A fuzzy propositional function is, analogous to,[5] an expression containing one or more variables, such that, when values are assigned to these variables, the expression becomes a fuzzy proposition in the sense of.[6]

Accordingly, fuzzy classification is the process of grouping individuals having the same characteristics into a fuzzy set. A fuzzy classification corresponds to a membership function μ that indicates whether an individual is a member of a class, given its fuzzy classification predicate ~Π.

μ∶~PF × U ⟶ ~T

Here, ~T is the set of fuzzy truth values (the interval between zero and one). The fuzzy classification predicate ~Π corresponds to a fuzzy restriction "i is R" [6] of U, where R is a fuzzy set defined by a truth function. The degree of membership of an individual i in the fuzzy class ~C is defined by the truth value of the corresponding fuzzy predicate.

μ~C(i):= τ(~Π(i))

Classification

Intuitively, a class is a set that is defined by a certain property, and all objects having that property are elements of that class. The process of classification evaluates for a given set of objects whether they fulfill the classification property, and consequentially are a member of the corresponding class. However, this intuitive concept has some logical subtleties that need clarification.

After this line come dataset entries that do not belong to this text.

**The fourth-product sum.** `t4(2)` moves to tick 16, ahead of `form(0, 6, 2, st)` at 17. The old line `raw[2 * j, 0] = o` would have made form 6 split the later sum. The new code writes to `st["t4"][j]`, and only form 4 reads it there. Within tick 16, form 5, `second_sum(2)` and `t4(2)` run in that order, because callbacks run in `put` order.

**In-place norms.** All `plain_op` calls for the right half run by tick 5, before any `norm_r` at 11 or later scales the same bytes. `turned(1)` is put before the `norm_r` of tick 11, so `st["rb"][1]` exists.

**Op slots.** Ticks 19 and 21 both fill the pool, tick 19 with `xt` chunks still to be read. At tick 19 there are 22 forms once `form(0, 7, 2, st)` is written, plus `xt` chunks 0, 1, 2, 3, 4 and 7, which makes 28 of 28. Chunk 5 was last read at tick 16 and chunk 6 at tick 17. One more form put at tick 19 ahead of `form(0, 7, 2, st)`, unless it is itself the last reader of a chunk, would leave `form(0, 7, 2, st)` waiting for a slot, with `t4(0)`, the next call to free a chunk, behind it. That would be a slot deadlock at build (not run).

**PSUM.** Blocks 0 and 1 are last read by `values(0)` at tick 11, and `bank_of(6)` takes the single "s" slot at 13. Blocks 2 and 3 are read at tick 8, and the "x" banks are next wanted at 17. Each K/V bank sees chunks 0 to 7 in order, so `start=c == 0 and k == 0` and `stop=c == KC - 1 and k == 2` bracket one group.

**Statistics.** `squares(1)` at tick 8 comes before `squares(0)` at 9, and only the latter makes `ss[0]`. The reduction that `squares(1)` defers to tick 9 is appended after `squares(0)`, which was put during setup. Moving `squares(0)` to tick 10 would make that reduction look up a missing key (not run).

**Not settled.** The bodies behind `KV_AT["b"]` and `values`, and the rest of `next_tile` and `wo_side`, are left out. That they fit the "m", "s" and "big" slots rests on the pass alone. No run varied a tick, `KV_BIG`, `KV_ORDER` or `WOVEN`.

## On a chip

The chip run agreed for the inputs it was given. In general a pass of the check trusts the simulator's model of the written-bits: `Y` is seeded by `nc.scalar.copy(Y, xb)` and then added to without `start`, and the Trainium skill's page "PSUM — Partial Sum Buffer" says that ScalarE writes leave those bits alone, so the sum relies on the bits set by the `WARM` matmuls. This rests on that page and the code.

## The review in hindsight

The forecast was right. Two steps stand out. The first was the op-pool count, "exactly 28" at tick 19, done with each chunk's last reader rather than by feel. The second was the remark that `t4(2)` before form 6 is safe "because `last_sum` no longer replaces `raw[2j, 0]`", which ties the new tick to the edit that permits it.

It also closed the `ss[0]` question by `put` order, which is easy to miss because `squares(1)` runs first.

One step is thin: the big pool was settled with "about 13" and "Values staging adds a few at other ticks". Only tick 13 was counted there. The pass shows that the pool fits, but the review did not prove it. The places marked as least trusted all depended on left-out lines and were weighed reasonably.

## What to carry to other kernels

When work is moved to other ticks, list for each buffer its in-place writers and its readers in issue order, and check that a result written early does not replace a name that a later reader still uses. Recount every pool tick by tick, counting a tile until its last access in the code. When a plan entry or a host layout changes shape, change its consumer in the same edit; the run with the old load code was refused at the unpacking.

A class logic[7] is a logical system which supports set construction using logical predicates with the class operator { .| .}. A class

C = { i | Π(i) }

is defined as a set C of individuals i satisfying a classification predicate Π which is a propositional function. The domain of the class operator { .| .} is the set of variables V and the set of propositional functions PF, and the range is the powerset of this universe P(U) that is, the set of possible subsets:

{ .| .} ∶V×PF⟶P(U)

Here is an explanation of the logical elements that constitute this definition:

In contrast, classification is the process of grouping individuals having the same characteristics into a set. A classification corresponds to a membership function μ that indicates whether an individual is a member of a class, given its classification predicate Π.

μ∶PF × U ⟶ T

The membership function maps from the set of propositional functions PF and the universe of discourse U into the set of truth values T. The membership μ of individual i in Class C is defined by the truth value τ of the classification predicate Π.

μC(i):=τ(Π(i))

In classical logic the truth values are certain. Therefore a classification is crisp, since the truth values are either exactly true or exactly false.

See also

References

  1. Zadeh, L. A. (1965). Fuzzy sets. Information and Control (8), pp. 338–353.
  2. Zimmermann, H.-J. (2000). Practical Applications of Fuzzy Technologies. Springer.
  3. Meier, A., Schindler, G., & Werro, N. (2008). Fuzzy classification on relational databases. In M. Galindo (Hrsg.), Handbook of research on fuzzy information processing in databases (Bd. II, S. 586-614). Information Science Reference.
  4. Del Amo, A., Montero, J., & Cutello, V. (1999). On the principles of fuzzy classification. Proc. 18th North American Fuzzy Information Processing Society Annual Conf, (S. 675 – 679).
  5. 5.0 5.1 Russel, B. (1919). Introduction to Mathematical Philosophy. London: George Allen & Unwin, Ltd., S. 155
  6. 6.0 6.1 Zadeh, L. A. (1975). Calculus of fuzzy restrictions. In L. A. Zadeh, K.-S. Fu, K. Tanaka, & M. Shimura (Hrsg.), Fuzzy sets and Their Applications to Cognitive and Decision Processes. New York: Academic Press.
  7. Glubrecht, J.-M., Oberschelp, A., & Todt, G. (1983). Klassenlogik. Mannheim/Wien/Zürich: Wissenschaftsverlag.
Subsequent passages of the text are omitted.